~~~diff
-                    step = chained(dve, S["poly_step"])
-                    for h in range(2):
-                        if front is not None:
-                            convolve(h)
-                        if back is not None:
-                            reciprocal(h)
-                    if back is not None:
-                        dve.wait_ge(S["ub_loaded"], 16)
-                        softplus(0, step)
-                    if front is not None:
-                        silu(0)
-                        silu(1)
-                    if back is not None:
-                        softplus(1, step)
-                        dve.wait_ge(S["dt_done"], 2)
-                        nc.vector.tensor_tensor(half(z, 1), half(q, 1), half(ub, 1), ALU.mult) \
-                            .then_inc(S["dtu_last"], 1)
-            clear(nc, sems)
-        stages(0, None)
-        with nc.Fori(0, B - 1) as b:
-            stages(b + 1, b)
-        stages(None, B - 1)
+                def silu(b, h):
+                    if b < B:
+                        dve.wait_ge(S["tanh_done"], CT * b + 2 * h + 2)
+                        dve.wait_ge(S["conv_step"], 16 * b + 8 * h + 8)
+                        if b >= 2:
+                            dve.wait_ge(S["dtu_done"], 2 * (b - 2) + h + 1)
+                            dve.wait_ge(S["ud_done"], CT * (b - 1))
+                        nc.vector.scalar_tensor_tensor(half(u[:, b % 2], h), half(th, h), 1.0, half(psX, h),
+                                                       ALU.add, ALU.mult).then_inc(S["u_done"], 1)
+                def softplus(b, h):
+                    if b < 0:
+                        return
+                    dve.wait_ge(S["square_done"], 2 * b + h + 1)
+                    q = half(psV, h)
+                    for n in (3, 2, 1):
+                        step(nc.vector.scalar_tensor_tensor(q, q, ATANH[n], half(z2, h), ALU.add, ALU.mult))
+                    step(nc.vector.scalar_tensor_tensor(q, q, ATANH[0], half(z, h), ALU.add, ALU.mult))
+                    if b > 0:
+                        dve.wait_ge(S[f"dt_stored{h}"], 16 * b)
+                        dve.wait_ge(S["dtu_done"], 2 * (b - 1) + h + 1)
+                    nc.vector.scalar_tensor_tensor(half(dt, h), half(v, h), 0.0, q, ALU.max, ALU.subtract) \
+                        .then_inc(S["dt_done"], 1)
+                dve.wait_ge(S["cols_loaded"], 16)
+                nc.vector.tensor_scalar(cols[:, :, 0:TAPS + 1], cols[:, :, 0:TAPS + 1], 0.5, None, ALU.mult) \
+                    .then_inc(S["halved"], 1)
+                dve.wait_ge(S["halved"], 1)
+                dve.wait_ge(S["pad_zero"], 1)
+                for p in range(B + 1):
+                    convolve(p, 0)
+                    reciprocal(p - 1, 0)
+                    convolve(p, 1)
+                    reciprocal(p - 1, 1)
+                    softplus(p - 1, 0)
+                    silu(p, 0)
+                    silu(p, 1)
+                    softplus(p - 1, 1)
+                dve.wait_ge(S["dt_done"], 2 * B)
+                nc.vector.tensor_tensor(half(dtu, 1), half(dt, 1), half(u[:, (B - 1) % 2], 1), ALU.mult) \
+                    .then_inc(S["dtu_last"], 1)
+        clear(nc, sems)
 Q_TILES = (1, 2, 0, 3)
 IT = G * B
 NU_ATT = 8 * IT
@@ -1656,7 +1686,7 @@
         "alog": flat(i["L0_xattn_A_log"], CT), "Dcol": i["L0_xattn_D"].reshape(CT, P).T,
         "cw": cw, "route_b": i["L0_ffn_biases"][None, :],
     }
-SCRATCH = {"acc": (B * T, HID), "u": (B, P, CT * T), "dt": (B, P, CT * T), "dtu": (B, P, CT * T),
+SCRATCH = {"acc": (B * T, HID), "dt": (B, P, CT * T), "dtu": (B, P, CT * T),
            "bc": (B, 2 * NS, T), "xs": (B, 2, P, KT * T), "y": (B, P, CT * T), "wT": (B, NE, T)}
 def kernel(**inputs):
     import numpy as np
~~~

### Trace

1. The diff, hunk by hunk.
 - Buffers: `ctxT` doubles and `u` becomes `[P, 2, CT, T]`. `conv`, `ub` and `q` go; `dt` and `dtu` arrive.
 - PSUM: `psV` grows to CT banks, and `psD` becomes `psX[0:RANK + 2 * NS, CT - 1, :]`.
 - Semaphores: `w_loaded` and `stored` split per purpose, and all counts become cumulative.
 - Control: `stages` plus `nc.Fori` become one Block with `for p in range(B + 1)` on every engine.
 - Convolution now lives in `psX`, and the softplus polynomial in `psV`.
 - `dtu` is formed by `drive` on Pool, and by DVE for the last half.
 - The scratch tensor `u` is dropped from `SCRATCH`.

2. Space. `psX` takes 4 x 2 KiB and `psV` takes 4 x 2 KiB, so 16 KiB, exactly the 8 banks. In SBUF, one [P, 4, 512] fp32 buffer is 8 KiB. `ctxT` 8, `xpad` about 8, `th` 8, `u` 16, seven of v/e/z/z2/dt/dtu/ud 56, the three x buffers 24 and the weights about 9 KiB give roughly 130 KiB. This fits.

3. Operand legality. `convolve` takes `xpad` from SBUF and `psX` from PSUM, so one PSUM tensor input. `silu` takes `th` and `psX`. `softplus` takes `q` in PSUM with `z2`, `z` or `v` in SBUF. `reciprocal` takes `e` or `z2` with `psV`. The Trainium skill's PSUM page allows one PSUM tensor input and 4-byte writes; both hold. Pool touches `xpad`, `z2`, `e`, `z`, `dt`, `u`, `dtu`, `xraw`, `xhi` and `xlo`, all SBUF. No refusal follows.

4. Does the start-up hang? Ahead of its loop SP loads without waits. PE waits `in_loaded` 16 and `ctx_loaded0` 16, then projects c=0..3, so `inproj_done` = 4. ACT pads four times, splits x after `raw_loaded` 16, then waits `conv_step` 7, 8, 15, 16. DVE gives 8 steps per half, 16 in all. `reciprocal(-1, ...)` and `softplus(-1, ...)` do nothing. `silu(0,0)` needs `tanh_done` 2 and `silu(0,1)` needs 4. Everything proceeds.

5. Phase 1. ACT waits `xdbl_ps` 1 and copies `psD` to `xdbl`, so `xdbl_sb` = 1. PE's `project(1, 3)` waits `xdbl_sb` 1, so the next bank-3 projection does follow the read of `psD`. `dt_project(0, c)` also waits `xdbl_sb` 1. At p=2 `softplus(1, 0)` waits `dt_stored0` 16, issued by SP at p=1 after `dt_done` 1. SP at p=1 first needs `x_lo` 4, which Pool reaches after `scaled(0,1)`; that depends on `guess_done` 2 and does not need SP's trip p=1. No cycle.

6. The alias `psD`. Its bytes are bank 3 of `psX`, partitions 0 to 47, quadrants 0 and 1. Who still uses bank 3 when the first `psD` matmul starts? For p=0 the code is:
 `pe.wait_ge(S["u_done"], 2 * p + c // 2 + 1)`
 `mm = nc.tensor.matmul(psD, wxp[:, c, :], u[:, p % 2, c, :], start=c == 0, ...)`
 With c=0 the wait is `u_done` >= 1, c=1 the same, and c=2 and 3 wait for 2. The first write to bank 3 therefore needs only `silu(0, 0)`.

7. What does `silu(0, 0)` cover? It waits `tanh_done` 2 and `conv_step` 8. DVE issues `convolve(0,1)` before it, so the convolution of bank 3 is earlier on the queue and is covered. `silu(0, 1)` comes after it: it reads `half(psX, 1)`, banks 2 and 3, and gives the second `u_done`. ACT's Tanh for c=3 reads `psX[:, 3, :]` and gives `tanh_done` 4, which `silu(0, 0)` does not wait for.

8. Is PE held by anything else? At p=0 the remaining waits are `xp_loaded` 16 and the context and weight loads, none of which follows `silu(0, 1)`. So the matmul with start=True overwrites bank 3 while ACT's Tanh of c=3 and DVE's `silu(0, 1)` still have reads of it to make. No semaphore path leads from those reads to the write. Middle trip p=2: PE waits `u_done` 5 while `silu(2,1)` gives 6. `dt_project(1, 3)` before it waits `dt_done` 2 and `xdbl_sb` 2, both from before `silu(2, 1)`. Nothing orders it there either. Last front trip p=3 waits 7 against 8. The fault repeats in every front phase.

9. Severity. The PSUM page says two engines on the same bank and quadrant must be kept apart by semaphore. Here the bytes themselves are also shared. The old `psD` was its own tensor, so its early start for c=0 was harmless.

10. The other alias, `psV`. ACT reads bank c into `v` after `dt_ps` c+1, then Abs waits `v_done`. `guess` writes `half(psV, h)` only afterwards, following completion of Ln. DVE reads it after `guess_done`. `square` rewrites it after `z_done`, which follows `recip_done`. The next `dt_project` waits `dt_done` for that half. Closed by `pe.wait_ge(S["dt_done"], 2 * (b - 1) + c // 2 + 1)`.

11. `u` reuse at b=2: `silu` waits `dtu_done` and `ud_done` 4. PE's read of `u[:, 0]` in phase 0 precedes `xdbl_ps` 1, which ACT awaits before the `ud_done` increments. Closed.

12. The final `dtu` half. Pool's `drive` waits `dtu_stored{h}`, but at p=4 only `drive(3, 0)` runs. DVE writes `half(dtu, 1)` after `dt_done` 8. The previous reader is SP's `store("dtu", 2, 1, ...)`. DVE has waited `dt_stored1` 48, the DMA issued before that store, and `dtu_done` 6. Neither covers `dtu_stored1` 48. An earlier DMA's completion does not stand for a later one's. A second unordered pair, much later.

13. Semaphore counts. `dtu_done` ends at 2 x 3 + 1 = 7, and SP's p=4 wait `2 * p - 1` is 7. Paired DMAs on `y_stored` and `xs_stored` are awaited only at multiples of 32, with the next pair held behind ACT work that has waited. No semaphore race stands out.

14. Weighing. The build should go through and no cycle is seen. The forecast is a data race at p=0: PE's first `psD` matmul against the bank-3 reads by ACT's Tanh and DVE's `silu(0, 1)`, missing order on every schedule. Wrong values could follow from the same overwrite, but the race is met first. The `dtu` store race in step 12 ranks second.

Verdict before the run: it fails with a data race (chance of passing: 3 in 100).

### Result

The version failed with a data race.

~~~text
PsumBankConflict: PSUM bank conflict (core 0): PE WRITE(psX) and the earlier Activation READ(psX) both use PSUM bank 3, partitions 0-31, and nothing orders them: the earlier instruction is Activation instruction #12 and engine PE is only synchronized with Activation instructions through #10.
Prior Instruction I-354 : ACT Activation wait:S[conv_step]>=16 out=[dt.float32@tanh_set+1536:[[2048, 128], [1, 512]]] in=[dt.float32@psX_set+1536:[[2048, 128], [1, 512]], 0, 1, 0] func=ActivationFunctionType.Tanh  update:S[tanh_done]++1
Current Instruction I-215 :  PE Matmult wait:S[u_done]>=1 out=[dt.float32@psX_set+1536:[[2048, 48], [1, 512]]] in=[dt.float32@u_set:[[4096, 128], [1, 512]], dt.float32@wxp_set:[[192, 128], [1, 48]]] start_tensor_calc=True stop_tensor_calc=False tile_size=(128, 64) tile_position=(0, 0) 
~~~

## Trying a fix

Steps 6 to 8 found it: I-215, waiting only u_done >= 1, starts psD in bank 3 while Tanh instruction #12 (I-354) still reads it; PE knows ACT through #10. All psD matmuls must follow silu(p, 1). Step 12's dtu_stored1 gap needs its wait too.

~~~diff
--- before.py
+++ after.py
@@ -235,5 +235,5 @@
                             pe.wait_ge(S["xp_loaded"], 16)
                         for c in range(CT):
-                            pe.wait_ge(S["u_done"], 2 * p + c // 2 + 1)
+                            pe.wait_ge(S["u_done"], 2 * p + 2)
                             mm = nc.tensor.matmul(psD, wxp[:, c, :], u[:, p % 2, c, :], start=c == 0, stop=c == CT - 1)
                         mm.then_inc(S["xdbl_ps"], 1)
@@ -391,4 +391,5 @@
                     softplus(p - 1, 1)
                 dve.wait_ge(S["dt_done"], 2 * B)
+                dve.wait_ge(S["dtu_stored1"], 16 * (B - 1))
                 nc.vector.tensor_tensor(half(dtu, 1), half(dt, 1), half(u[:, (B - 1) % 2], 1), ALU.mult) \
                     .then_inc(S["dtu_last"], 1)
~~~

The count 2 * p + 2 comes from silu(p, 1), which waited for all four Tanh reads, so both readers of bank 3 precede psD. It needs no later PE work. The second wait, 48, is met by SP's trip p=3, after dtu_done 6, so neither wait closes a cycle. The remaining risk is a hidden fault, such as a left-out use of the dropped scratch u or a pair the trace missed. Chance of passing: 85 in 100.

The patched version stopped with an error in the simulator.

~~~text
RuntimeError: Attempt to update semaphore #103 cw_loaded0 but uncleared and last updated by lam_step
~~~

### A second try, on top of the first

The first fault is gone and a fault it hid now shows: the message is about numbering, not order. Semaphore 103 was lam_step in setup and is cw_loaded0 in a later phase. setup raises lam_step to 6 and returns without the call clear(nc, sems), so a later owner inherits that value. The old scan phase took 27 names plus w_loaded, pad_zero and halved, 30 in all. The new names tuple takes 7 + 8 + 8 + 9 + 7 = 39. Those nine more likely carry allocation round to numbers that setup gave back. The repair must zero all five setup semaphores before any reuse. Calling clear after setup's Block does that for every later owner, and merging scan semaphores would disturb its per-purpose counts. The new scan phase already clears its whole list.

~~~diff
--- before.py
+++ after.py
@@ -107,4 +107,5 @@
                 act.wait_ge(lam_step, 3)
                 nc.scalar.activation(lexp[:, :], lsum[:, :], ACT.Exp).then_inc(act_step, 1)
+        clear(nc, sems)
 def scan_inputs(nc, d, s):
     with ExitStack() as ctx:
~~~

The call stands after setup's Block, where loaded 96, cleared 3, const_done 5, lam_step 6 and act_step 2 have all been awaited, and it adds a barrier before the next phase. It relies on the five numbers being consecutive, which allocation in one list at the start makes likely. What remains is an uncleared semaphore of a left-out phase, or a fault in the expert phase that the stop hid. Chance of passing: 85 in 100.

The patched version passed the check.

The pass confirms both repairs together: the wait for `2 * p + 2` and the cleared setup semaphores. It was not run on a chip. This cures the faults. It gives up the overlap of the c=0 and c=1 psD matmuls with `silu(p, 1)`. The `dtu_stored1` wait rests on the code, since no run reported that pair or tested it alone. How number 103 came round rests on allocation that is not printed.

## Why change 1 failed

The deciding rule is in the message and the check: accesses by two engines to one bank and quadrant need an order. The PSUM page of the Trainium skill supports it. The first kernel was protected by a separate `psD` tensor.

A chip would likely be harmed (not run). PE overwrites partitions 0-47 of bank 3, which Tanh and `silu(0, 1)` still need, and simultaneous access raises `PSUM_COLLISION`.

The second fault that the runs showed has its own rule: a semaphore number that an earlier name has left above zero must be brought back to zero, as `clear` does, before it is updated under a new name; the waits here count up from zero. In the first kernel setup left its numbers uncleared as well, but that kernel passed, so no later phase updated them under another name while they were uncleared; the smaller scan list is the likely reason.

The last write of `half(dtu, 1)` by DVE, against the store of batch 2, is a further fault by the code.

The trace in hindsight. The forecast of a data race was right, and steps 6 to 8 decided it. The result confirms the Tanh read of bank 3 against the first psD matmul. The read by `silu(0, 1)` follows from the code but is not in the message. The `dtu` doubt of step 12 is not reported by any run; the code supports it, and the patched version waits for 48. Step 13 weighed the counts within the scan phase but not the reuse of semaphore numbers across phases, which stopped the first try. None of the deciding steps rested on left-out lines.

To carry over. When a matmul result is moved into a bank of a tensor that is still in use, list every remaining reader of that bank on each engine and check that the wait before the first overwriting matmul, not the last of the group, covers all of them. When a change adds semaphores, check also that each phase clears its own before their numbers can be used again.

### Directions for this task
Look above for the line holding "Prior Instruction I-354". Print it and every line after it, exactly, through the line holding "Current Instruction I-215".

### Response area
Prior Instruction I-354 : ACT Activation wait:S[conv_step]>=16 out=[dt.float32@tanh_set+1536:[[2048, 128], [1, 512]]] in=[dt.float32@psX_set+1536:[[2048, 128], [1, 512]], 0, 1, 0] func=ActivationFunctionType.Tanh  update:S[tanh_done]++1
Current Instruction I-215 :  PE Matmult wait:S[u_done]>=1 out=[dt.float32@psX_set+1536:[[2048, 48], [1, 512]]] in=[dt.float32@u_set:[[4096, 128], [1, 512]], dt.float32@wxp_set:[[192, 128], [1, 48]]] start_tensor_calc=True stop_tensor_calc=False tile_size=(128, 64) tile_position=(0, 0) 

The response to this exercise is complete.